日弁連が取り組む重要課題
あなたのまちに弁護士を〜過疎偏在対策〜
1 日弁連は、弁護士過疎・偏在問題に取り組んでいます
日弁連は、全国203の地方裁判所支部の管轄区域のうち、弁護士が全くいないか、一人しかいない地域を「弁護士ゼロワン地域」と呼んでいます。こうした地域においては、市民が弁護士に相談できないために、泣き寝入りを強いられている、という問題が指摘されてきました。
日弁連は、こうした問題を解決するため、1996年の定期総会において「弁護士過疎地域における法律相談体制の確立に関する宣言」(名古屋宣言)を採択し、すべての地方裁判所支部の管轄区域に法律相談センターを設置することを決めました。
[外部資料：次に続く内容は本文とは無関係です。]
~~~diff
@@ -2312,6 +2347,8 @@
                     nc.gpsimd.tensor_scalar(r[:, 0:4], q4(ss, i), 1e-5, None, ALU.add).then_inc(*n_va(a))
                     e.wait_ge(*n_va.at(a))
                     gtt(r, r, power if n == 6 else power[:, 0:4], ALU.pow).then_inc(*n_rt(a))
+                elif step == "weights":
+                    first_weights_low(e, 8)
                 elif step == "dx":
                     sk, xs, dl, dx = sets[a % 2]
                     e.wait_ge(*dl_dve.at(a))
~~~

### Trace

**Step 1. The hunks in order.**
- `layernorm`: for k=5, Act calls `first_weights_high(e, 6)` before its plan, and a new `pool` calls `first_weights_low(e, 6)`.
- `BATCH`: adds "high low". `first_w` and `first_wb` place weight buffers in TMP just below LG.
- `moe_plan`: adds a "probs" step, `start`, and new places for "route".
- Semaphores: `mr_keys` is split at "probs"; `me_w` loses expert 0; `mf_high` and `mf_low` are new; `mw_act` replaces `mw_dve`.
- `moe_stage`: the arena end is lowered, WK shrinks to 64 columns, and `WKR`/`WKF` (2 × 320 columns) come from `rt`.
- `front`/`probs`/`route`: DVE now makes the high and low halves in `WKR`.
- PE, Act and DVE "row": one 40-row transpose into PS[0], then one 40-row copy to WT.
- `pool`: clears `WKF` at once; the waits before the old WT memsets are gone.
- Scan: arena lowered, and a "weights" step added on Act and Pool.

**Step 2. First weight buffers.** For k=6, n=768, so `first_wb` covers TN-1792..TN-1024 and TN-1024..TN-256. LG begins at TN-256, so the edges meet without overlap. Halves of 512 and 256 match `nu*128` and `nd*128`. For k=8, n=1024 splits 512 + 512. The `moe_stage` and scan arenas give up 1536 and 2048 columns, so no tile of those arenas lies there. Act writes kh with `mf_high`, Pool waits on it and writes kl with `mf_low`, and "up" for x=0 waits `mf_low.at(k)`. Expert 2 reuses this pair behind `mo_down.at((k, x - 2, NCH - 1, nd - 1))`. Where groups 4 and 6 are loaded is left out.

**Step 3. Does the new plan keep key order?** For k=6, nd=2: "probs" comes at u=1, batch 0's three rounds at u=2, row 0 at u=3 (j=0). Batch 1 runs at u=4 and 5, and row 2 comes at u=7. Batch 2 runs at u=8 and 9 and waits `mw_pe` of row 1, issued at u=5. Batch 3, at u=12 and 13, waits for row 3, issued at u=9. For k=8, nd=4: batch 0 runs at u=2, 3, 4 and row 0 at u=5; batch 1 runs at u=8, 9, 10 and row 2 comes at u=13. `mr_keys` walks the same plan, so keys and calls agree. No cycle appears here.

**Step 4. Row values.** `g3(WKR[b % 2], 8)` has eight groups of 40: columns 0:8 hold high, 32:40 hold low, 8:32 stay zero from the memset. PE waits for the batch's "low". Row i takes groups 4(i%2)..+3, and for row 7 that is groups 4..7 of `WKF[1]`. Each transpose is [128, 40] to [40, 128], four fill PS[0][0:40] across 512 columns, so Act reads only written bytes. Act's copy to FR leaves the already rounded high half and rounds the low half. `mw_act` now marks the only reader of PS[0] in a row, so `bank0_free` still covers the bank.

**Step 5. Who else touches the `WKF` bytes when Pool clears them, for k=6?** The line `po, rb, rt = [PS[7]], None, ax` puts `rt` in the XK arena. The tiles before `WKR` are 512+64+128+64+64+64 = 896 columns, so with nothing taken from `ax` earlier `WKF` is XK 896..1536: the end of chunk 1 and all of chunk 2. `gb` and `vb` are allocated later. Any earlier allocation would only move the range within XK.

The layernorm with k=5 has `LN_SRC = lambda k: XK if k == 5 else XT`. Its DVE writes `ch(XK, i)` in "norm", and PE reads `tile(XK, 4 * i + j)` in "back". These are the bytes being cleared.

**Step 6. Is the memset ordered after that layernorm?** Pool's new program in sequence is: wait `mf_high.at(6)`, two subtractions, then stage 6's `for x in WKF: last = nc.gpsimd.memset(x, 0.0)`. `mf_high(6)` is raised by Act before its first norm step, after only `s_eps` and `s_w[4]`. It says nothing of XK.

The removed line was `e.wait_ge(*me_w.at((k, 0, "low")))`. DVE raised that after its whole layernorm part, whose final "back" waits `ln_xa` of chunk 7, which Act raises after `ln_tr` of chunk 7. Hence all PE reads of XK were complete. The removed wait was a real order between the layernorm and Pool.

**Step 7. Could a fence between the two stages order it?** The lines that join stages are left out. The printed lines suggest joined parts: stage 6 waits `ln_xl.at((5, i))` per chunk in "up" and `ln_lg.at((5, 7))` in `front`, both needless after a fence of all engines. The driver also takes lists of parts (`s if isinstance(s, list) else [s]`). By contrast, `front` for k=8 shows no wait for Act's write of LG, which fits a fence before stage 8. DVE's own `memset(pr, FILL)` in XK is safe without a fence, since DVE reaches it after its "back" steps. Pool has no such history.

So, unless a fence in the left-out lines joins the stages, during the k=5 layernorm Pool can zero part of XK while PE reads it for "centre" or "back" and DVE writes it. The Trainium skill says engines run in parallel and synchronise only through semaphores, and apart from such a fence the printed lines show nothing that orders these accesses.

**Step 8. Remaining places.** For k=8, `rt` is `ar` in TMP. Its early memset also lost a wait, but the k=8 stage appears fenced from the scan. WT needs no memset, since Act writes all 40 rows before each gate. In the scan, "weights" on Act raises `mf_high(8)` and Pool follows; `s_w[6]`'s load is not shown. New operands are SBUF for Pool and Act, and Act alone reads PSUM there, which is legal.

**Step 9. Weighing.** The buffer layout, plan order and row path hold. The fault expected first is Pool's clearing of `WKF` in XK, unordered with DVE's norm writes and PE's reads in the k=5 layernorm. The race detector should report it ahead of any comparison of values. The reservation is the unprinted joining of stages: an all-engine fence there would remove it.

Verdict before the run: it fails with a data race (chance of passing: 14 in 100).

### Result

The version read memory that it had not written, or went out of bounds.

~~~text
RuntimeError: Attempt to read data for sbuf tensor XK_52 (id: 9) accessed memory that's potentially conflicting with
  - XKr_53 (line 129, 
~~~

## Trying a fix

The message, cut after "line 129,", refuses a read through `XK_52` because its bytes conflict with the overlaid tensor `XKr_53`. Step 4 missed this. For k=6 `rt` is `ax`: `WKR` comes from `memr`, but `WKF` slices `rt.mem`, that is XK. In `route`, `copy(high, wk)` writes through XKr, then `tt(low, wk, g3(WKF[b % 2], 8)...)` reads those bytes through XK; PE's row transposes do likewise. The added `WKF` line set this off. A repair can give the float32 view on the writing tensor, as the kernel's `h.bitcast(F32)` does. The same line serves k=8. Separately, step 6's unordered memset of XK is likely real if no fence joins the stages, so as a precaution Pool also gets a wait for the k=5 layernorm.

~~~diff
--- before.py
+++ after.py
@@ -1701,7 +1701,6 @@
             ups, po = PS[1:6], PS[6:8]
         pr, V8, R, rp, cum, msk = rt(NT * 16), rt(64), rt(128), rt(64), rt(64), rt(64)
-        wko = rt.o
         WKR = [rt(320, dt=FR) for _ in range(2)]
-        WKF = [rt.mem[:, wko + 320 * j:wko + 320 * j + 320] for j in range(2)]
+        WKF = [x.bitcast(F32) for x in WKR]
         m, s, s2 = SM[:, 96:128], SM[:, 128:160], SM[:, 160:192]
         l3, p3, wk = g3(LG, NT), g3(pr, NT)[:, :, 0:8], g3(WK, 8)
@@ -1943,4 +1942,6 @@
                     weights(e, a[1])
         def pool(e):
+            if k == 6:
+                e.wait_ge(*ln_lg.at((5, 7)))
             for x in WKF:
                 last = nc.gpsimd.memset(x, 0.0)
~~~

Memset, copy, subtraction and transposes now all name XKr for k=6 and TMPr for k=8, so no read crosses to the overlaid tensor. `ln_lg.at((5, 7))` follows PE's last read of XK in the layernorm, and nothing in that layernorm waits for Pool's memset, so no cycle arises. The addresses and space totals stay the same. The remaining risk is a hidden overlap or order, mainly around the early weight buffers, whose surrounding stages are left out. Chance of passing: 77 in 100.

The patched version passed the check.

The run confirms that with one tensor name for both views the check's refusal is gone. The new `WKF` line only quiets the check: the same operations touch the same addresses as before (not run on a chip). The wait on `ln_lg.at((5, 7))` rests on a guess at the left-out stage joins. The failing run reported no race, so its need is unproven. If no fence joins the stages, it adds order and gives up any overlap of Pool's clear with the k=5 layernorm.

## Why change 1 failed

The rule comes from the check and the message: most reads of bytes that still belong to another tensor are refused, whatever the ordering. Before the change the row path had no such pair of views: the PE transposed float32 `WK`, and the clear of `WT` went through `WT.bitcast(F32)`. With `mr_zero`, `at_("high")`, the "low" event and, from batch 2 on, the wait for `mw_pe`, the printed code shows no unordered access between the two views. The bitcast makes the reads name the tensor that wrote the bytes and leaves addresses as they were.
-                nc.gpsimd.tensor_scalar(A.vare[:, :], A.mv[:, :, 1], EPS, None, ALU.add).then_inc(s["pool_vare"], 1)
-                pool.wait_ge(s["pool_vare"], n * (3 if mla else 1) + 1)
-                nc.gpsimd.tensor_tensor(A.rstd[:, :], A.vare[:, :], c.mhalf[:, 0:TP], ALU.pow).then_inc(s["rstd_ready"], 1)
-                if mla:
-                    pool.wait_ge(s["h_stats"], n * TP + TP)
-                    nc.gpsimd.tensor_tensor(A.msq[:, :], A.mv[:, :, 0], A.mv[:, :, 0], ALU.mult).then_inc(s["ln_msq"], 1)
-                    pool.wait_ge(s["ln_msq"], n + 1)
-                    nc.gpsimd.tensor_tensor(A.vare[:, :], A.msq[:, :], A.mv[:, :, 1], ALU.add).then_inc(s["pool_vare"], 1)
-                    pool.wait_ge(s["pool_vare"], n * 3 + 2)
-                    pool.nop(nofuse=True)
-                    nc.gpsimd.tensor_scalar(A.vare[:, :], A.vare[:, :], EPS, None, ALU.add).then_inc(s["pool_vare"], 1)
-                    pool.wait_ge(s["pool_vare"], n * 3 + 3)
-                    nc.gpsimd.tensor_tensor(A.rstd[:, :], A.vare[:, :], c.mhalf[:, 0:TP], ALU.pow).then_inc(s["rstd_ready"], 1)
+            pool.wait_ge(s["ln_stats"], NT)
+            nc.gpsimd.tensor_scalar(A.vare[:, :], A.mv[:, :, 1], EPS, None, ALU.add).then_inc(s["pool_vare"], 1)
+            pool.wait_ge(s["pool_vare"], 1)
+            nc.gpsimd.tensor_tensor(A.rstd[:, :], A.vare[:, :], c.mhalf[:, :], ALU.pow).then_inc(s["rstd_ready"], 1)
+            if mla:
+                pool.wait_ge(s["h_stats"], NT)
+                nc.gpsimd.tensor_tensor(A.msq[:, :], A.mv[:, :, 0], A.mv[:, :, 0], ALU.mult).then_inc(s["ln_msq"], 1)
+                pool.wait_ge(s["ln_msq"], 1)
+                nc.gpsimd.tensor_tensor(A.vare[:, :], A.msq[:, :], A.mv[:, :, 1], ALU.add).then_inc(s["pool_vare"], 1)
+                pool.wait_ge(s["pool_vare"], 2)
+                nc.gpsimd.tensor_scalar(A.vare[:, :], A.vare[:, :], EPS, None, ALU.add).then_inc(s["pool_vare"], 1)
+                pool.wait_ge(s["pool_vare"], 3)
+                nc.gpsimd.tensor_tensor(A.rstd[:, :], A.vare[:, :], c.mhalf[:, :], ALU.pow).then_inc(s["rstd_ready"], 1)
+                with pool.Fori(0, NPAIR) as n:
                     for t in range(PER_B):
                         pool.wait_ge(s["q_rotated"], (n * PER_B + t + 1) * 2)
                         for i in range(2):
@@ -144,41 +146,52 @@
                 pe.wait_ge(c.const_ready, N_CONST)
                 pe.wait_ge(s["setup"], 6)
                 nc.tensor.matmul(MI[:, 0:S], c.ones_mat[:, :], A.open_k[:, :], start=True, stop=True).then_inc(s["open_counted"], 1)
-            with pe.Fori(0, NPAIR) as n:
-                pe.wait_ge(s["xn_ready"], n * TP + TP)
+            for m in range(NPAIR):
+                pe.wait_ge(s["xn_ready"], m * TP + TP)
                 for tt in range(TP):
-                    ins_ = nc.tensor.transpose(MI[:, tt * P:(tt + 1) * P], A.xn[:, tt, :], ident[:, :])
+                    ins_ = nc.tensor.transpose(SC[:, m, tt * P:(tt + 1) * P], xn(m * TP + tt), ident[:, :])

また、1999年の定期総会において、弁護士過疎・偏在対策の活動資金に充てるため、全弁護士から特別会費を徴収して「ひまわり基金」を設置しました。そして、2000年の定期総会において「司法サービスの全国地域への展開に関する決議」を採択し、公設事務所と法律相談センターの設置に取り組むことを決めました。
2006年には、日本司法支援センター(法テラス)が設立されましたが、日弁連は、ここでも、常勤スタッフ弁護士を確保、養成及び支援する役割を担ってきました。加えて、2007年の臨時総会においては「弁護士偏在解消のための経済的支援」を採択し、弁護士偏在地域において独立開業する弁護士を支援するとともに、そうした弁護士を養成する拠点事務所の設置に取り組むことを決めました。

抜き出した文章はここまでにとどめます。